先に話したスケーラビリティ問題を解決するには、10分毎に承認されるトランザクションを増やせばいいわけです。それを上記の方法で、ブロックチェーンのルールに変更を加えることなく(フォークすることなく)実現できるのがSegwitというわけです。

逆に、ビットコイン・キャッシュは、スケーラビリティ問題を改善するためにブロックサイズを拡張してブロックチェーンのルールを変更したからフォークしたわけです。

■「ライトニング・ネットワーク」とは何か?

また、Segwitは単なるスケーラビリティ問題の解決するだけのものではありません。ビットコインの次の革命と呼ばれることもあるライトニング・ネットワークという機能を可能にする実装でもあるのです。現在、専門的な解説以外ではあまり語られていないようなのですが、これはけっこうすごいです。

ライトニング・ネットワークを簡単にいうと、ビットコインで小額決済ができるようになる仕組みです。

前記したようにビットコインの取引は最低10分はかかってしまいます。例えば100円分の決済をするだけでも10分(もしくは何時間)も待たされてしまい、少なくない手数料を取られてしまうのでは、実用的であるはずがありません。それを解決できると目されている技術がライトニング・ネットワークというわけです。

ライトニング・ネットワークについて詳しく知りたい方は、こちらの記事(ビットコイン開発のど真ん中にいるBlockstreamのサムソン・モウ氏がTechCrunch Tokyoに登壇)をご参照ください。

ビットコインで小額決済ができるようになれば、さらに可能性がひろがりますよね。上記の記事によれば、サイドチェーンを使って0.00000001BTC(約0.004円)からの少額決済が可能になるということです。
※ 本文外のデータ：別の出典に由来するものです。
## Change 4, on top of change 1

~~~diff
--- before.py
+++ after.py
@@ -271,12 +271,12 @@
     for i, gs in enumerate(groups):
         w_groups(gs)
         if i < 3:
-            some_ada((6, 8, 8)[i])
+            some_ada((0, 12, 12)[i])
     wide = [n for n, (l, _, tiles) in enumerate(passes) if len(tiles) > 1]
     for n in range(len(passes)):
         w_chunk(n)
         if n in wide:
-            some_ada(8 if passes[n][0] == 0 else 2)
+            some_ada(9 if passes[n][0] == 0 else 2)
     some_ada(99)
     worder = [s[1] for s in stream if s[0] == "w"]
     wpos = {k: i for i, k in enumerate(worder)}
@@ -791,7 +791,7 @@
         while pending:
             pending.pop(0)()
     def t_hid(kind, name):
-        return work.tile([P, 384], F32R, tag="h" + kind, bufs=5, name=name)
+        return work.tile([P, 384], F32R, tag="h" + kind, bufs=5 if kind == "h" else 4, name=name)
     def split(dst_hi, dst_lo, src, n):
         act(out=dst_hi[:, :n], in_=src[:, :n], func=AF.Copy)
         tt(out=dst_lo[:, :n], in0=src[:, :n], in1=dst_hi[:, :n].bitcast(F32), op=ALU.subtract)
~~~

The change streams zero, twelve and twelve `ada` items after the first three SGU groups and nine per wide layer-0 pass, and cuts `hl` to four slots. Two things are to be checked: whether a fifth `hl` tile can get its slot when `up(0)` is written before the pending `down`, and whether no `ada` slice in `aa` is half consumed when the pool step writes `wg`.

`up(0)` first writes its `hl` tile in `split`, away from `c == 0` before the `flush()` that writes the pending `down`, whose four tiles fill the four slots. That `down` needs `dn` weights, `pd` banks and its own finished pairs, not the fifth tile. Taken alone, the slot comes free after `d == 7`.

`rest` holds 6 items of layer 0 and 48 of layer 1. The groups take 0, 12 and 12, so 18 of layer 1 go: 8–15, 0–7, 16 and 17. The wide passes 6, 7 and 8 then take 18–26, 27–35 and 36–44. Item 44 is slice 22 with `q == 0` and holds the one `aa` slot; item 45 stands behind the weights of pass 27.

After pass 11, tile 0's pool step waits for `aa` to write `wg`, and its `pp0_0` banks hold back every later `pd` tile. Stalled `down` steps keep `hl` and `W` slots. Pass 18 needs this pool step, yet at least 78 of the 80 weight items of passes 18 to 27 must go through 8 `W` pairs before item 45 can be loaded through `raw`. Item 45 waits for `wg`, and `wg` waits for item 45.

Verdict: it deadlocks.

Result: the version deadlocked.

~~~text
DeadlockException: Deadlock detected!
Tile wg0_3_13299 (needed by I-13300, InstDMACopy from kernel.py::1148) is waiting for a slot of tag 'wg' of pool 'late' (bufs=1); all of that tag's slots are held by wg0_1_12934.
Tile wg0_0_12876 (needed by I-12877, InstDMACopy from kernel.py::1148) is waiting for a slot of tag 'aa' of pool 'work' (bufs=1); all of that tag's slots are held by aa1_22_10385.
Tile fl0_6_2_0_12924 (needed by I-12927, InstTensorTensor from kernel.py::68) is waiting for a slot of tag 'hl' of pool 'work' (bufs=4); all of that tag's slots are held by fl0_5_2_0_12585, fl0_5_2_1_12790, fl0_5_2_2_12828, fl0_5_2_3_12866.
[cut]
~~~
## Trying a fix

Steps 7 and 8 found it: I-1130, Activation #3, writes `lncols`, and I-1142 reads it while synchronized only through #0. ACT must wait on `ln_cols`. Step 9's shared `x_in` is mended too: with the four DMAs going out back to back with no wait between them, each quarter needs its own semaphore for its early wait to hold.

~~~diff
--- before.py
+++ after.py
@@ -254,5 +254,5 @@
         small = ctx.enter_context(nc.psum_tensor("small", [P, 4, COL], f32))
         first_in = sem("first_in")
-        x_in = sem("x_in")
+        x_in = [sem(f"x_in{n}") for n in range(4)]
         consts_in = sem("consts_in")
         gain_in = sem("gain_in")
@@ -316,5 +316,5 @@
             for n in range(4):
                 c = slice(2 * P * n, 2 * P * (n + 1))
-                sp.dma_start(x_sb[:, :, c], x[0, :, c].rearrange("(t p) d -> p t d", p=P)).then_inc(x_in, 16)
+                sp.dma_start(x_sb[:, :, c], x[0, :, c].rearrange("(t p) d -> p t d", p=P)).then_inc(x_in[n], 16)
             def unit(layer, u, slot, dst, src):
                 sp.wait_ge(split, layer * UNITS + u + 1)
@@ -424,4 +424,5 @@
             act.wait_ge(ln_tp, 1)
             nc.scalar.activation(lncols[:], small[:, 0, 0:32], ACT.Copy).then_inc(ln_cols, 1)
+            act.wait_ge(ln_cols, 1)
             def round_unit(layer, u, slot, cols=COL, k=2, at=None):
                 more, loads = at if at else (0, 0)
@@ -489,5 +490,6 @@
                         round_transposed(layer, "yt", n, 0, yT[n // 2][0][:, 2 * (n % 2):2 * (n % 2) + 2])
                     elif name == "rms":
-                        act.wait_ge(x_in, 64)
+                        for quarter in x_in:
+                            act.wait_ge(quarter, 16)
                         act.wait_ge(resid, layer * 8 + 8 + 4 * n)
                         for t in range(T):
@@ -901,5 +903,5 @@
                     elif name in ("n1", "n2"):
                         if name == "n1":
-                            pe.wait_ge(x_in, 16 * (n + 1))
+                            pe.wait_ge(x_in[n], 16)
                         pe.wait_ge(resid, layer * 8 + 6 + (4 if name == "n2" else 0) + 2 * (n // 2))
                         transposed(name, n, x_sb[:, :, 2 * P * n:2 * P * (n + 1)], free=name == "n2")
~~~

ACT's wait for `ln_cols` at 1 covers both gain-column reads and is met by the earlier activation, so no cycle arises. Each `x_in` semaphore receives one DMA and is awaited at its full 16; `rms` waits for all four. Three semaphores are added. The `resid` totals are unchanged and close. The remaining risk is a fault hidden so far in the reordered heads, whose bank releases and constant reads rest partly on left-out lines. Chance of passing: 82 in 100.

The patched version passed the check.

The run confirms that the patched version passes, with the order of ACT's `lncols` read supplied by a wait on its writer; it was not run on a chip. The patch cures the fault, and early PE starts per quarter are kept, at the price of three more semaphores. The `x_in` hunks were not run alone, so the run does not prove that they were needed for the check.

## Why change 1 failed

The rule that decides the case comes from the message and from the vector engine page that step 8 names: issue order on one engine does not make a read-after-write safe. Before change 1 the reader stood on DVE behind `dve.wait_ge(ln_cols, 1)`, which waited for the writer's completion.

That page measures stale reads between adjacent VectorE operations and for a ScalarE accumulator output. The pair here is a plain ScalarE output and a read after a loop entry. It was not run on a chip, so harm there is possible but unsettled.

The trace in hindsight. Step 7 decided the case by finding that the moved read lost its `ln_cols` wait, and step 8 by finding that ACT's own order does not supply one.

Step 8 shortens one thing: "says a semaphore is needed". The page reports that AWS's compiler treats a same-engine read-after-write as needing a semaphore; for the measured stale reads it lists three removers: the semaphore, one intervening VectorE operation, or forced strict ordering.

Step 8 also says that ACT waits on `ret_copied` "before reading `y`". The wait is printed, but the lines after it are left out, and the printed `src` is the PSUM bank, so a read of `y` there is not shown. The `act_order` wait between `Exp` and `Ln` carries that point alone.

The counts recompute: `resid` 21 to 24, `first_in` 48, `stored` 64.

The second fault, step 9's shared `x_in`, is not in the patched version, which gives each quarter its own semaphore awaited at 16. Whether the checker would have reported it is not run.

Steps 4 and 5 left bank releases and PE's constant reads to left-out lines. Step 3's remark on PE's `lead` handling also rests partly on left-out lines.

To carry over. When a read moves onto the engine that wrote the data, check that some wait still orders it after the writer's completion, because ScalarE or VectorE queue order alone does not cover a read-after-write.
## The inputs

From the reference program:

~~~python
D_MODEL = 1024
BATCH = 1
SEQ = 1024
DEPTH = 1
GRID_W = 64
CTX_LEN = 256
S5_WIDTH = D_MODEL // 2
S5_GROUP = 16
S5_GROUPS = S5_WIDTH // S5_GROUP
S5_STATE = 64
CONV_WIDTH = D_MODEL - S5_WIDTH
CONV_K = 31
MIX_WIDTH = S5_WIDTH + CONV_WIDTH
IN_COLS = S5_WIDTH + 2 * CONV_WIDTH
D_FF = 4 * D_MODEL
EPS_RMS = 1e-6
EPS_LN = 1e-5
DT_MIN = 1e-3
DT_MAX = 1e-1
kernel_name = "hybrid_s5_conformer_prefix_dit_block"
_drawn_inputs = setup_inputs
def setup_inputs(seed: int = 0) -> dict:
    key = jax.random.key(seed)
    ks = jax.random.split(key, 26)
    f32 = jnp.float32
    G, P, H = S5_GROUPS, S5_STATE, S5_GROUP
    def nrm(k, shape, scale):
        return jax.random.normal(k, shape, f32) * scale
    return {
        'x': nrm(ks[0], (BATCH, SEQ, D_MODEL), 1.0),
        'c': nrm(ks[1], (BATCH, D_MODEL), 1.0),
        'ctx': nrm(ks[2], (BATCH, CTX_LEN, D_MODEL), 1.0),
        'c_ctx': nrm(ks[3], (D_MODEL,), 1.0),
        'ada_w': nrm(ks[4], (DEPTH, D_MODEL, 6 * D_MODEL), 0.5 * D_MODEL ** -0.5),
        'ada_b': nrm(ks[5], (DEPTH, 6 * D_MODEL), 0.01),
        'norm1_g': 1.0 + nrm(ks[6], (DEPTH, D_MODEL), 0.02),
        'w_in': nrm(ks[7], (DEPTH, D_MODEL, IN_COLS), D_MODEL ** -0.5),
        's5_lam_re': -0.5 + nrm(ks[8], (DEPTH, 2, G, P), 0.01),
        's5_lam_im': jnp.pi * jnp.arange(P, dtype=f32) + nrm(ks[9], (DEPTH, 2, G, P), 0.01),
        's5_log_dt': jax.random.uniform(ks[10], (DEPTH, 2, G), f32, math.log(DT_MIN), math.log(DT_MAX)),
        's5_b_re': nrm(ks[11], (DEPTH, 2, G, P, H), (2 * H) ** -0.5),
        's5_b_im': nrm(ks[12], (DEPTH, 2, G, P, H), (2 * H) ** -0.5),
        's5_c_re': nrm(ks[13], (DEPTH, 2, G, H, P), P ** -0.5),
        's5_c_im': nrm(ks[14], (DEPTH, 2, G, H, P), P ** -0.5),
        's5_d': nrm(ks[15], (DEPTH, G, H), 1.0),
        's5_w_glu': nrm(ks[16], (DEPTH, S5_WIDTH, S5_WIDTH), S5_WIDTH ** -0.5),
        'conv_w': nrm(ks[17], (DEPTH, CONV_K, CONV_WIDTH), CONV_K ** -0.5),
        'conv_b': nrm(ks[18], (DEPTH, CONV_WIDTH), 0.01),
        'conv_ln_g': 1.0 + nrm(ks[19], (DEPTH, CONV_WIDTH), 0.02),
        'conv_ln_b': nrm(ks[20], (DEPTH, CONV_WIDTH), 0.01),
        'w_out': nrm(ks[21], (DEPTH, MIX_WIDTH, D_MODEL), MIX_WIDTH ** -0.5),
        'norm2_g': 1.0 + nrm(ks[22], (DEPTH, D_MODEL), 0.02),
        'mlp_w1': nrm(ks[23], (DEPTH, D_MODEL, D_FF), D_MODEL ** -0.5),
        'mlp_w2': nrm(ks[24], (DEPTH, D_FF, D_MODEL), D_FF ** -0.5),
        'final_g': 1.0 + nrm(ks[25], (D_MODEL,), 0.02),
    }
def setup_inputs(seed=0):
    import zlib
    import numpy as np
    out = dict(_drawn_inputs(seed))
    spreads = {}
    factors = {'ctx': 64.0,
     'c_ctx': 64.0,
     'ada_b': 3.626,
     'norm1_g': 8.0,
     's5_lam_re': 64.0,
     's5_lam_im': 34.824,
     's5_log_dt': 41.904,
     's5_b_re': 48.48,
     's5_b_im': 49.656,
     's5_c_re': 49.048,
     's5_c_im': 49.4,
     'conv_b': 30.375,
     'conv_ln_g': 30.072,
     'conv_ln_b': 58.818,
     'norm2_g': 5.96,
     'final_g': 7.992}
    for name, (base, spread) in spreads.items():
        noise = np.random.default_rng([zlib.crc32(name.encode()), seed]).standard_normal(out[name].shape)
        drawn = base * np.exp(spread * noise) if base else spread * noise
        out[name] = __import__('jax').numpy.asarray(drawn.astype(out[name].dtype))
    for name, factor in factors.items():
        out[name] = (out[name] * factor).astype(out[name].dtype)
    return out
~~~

また、これはライトニングネットワークを使ったものではないですが、日常の感謝の場面で少額のビットコインを贈ることができる仕様をSlack(仕事用LINEって感じのチャットアプリ)に追加できる「OKIMOCHI(オキモチ)」というソフトウェアが公開されました。このようなサービスはわくわくしますよね。

ライトニングネットワークによってこのようなサービスが広がれば、ネットがどんどん楽しくなるような気がします。